Mata lebar Adel dapat menangkap bayang-bayang seseorang di tembok tangga. Hanya ada dua kemungkinan, Ina atau Mak Nah.

"Ir, kamu nggak lupa sama janji kita, kan?" Adel sengaja bersuara nyaring.

"Janji apa?" Irham mulai merasakan hawa kelicikan. "Sekarang kamu kok seneng ngarang? Mau jadi novelis?" sindirnya.

"Looh, katanya mau menu makan siang sehat. Nih, aku bawain." Adel mengangkat tas plastik yang ia tenteng ke hadapan Irham sambil menyunggingkan senyum manis.

"Aku udah makan. Makasih." Irham menoleh ke Wulan. "Wul, buat kamu aja!"

"Kamu cepet banget makannya. Ini baru jam berapa, sih? Susah-susah aku pesenin katering. Lagian, aku ke sini bukan buat ngerayu kamu," cicit Adel sambil merengut. Tangan yang satu lagi mengangkat tas laptop ke muka Irham. "Nih, laptop istri wakil bos. Minta upgrade OS dari Windows 8 ke Windows 10. Kamu kan nggak mau dibayar, ya udah, aku bawain makan siang."

"Iya, Mbak Adel. Makan aja sama Mas Ir." Sebuah suara tiba-tiba mengisi lorong di dekat tangga itu. Adel dan Irham kontan menoleh. Ina berjalan santai, mendekat ke arah mereka.

"Mas, temenin Mbak Adel makan, dong.
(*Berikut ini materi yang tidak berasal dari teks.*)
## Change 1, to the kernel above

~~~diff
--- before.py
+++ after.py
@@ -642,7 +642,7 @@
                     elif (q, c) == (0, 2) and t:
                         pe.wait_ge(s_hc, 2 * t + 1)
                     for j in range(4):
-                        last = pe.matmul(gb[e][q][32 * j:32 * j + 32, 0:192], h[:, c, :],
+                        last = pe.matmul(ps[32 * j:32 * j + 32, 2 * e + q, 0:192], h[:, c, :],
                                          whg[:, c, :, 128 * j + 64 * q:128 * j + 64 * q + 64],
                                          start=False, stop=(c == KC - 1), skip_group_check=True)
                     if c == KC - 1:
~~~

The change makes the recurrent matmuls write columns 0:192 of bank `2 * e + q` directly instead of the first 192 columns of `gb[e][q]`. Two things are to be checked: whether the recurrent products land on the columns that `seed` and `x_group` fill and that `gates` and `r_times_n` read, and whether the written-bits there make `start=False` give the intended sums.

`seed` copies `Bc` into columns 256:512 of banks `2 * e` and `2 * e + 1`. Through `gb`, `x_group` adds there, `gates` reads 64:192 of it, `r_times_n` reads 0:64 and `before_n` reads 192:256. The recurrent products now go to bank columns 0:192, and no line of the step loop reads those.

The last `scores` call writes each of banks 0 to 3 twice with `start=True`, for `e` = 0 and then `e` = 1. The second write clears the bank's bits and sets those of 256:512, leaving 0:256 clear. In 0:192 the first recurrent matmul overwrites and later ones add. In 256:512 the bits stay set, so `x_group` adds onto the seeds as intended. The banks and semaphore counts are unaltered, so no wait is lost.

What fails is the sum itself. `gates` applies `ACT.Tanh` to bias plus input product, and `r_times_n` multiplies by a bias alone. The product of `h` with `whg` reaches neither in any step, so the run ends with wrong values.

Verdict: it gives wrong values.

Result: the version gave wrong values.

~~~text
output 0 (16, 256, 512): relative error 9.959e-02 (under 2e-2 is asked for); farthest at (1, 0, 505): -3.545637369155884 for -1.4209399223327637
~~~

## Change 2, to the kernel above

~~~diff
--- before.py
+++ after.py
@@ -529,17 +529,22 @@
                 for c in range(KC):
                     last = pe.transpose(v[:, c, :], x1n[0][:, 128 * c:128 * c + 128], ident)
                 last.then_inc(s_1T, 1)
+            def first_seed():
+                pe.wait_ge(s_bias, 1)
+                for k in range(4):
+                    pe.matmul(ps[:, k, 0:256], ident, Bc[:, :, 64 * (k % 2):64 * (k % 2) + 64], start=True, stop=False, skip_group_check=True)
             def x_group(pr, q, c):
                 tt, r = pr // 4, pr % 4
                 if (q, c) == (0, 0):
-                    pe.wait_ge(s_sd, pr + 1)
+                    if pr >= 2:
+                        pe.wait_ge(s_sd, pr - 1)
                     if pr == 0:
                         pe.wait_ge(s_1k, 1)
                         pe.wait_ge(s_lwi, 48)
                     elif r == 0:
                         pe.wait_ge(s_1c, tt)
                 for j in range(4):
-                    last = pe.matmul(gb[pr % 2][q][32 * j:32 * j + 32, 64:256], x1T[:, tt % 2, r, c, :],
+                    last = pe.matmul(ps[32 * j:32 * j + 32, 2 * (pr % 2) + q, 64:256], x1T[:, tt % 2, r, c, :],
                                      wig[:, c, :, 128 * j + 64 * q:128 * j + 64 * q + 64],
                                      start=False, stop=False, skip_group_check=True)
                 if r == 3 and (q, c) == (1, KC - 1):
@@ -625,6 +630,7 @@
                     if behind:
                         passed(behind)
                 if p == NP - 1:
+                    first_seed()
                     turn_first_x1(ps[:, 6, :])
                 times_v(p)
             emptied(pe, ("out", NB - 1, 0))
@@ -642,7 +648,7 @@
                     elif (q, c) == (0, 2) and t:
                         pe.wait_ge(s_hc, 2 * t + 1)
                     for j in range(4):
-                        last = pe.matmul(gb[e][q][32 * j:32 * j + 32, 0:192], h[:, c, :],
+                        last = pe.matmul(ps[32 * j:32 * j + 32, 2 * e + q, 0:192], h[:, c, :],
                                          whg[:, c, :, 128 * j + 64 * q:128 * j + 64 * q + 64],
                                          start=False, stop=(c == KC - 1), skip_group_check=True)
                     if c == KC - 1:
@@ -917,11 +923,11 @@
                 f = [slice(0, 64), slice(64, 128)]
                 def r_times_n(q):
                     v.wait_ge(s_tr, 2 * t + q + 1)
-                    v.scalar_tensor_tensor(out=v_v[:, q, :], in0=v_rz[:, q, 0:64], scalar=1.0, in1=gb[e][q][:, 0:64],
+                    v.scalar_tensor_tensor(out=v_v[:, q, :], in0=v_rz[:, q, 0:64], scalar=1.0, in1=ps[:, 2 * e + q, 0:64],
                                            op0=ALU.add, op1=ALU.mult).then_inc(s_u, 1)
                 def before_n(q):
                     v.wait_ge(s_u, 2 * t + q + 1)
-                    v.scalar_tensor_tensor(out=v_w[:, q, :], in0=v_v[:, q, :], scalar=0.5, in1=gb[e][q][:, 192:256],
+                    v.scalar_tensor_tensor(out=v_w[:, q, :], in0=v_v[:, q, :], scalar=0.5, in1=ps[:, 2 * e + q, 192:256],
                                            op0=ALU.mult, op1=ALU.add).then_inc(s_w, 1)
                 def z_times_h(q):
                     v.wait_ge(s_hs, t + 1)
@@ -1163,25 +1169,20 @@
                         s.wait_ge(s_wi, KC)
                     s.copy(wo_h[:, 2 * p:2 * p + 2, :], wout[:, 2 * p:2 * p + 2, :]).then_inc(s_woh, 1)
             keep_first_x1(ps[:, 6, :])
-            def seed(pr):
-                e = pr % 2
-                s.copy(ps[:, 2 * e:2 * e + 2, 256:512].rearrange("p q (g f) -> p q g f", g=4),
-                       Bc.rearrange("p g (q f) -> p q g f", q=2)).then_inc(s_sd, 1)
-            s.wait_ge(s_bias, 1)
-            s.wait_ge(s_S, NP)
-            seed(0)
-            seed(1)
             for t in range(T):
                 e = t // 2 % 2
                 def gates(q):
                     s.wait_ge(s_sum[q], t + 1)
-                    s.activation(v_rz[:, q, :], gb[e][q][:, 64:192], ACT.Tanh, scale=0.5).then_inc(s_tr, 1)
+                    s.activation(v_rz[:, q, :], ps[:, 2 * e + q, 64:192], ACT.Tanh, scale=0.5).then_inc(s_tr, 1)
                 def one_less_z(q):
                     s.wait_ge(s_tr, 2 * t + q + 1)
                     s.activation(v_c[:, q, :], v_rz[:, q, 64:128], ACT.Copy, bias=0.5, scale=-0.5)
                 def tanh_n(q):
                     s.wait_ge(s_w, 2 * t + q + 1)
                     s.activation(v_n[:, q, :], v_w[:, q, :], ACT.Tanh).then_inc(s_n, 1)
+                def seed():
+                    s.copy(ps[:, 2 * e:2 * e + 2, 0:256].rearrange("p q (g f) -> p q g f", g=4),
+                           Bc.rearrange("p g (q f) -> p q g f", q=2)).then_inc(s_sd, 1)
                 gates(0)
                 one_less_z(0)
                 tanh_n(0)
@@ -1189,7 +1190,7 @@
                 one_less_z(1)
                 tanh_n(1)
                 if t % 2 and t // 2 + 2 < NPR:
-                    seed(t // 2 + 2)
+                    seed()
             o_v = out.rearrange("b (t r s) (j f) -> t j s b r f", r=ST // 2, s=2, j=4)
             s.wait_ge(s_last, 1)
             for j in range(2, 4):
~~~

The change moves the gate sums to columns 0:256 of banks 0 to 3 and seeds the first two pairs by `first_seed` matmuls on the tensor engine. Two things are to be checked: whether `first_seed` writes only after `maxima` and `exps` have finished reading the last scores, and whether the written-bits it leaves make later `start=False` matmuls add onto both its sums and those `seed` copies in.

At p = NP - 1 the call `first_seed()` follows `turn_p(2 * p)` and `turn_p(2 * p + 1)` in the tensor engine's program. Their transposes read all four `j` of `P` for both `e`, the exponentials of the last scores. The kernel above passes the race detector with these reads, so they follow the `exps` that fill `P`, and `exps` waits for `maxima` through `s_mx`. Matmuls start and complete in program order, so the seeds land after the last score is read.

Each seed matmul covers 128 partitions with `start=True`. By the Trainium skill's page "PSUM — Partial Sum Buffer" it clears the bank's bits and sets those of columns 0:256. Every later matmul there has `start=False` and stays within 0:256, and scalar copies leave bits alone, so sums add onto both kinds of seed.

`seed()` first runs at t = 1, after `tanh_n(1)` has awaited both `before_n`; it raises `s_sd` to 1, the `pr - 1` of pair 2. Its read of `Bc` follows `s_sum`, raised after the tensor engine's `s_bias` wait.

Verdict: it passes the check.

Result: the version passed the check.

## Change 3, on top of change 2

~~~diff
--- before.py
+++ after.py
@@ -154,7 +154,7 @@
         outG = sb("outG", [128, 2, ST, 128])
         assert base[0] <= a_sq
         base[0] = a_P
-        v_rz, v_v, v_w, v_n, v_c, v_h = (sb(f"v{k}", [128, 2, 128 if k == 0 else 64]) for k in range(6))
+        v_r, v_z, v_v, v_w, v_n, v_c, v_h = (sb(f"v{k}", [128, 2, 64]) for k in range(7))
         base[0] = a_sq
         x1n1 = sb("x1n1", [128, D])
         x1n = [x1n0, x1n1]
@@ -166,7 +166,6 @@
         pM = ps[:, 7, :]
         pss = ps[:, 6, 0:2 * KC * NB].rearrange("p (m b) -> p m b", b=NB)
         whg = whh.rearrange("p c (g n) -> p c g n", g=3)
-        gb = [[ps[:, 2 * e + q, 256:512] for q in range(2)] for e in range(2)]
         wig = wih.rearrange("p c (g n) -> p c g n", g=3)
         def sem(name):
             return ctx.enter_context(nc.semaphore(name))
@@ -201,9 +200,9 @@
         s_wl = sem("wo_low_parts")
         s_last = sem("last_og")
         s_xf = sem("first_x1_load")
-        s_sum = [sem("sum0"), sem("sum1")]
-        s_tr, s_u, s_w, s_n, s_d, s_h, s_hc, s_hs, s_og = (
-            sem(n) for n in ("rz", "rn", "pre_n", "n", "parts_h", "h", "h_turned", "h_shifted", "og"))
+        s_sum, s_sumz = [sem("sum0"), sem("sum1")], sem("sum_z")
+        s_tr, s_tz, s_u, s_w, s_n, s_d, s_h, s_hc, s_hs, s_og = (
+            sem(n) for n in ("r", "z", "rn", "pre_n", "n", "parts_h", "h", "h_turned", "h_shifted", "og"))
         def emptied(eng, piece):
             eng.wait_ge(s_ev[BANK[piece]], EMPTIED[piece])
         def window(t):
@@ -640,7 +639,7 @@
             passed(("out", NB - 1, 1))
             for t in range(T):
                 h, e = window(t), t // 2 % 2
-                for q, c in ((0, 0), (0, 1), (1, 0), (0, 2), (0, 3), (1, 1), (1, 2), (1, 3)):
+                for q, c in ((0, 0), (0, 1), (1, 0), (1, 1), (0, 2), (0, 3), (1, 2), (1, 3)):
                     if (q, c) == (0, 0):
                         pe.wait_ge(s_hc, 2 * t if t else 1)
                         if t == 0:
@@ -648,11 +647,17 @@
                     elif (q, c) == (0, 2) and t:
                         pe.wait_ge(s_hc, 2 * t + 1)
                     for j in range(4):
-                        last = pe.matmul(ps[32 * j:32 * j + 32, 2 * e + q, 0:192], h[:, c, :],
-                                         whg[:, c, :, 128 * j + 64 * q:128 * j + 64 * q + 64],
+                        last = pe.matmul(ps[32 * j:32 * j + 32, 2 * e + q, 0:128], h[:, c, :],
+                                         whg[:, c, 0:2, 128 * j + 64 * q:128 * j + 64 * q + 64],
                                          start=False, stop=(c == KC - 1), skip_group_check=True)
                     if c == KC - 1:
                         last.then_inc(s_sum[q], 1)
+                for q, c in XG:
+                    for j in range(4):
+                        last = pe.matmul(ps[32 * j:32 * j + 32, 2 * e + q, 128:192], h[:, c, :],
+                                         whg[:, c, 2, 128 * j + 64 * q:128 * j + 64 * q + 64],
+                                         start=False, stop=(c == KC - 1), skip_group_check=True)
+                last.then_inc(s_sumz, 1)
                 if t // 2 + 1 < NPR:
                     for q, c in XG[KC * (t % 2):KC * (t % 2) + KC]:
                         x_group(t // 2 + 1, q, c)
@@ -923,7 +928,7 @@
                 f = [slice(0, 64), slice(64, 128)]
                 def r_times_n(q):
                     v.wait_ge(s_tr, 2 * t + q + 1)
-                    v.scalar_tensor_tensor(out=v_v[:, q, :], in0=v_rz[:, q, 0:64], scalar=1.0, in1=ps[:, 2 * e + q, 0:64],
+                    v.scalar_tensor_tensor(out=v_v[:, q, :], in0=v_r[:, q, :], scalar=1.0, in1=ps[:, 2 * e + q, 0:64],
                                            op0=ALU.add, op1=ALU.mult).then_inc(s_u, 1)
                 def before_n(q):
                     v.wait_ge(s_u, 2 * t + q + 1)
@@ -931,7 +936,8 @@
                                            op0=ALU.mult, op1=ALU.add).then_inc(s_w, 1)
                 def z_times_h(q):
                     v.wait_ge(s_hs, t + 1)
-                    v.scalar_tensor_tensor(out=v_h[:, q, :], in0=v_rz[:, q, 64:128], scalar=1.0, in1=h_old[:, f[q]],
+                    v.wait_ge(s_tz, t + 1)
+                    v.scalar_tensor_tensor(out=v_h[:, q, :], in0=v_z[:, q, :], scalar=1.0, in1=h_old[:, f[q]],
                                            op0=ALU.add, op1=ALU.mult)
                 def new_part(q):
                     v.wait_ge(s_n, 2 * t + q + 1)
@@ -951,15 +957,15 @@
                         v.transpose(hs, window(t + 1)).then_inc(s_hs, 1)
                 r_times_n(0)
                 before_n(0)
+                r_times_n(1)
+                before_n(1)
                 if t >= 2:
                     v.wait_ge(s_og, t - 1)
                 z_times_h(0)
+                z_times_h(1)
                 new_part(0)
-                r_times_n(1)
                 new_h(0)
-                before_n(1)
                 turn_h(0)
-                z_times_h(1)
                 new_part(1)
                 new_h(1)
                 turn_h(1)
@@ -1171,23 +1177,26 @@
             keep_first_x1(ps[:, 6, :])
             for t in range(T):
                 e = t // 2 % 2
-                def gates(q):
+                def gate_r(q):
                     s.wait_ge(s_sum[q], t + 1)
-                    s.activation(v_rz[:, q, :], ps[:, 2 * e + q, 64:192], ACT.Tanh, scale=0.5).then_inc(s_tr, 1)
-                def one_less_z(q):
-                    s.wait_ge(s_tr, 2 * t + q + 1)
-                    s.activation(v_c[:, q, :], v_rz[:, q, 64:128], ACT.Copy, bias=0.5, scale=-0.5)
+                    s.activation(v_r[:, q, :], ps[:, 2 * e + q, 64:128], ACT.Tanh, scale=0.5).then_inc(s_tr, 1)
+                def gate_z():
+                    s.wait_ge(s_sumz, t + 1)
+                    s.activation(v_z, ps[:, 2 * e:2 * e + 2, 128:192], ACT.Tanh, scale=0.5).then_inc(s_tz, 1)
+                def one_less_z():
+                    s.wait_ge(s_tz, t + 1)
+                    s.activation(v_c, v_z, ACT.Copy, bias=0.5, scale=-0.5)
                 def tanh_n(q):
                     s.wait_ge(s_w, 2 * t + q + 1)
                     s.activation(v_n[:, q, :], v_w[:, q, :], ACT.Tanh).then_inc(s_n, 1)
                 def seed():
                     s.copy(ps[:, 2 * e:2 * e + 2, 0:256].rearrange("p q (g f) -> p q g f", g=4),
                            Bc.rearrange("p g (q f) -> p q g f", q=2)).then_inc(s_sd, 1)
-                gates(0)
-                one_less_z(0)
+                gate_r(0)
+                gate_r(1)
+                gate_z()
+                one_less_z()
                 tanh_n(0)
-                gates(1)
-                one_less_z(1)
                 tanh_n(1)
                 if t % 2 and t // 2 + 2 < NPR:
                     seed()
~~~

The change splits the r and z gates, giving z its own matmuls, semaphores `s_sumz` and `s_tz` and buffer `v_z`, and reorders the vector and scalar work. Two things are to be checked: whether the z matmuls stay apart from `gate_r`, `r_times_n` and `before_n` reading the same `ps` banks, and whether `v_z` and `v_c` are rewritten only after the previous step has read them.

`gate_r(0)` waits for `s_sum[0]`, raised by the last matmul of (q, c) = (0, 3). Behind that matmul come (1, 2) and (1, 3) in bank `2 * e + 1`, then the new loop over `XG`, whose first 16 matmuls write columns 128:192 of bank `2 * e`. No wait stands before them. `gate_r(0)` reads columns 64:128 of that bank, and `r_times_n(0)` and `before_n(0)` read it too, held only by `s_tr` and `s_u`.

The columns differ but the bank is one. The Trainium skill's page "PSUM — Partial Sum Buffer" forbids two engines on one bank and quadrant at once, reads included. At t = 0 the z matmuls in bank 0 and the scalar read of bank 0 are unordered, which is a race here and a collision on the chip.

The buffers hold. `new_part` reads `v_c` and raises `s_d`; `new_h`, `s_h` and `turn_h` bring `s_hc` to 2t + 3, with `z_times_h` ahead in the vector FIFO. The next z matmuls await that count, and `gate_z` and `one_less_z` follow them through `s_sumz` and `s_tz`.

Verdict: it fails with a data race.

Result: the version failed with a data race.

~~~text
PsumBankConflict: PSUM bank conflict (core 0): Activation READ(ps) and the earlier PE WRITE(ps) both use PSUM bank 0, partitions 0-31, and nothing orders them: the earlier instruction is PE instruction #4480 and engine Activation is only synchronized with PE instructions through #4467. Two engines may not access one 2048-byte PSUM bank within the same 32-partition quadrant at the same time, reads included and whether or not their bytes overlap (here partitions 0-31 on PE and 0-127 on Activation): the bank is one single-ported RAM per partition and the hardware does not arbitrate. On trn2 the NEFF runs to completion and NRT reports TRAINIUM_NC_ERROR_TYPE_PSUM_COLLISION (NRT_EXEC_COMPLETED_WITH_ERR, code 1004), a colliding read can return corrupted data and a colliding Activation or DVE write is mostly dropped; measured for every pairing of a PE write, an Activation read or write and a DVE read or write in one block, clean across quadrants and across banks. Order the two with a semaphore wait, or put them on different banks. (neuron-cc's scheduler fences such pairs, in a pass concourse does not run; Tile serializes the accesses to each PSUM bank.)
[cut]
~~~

Masa udah dibawain makanan malah dikasih orang?"cetus Ina.

Mata elang Ilham segera melibas istrinya dengan tatapan pedang. 

Hmmm, anak kecil ini ngajak perang! 

Ia tak kurang akal. "Ya udah. Kamu aja makan sama Adel, In. Aku mau kerja di bawah."

Ina mengangkat tangan dan dagu. "Ooo, aku sibuk, Mas. Aku mau keluar," jawabnya datar. Sesudah berkata begitu, ia melesat menuju tangga ke lantai satu.

"Heh! Mau ke mana kamu?" seru Irham. "Ina!" Ia ikut melesat, menyusul istrinya.

Adel cuma melongo melihat pasangan itu saling kejar. "Cih!" cibirnya. "Nikah sama anak kecil, kelakuannya ikutan kayak bocah." 

Rasain! Siapa suruh mutusin aku semena-mena!

Ia menoleh ke Wulan. "Wul, ayo temenin aku makan. Sama ini, laptopnya tolong dikasih ke Bimo atau Alfan, ya."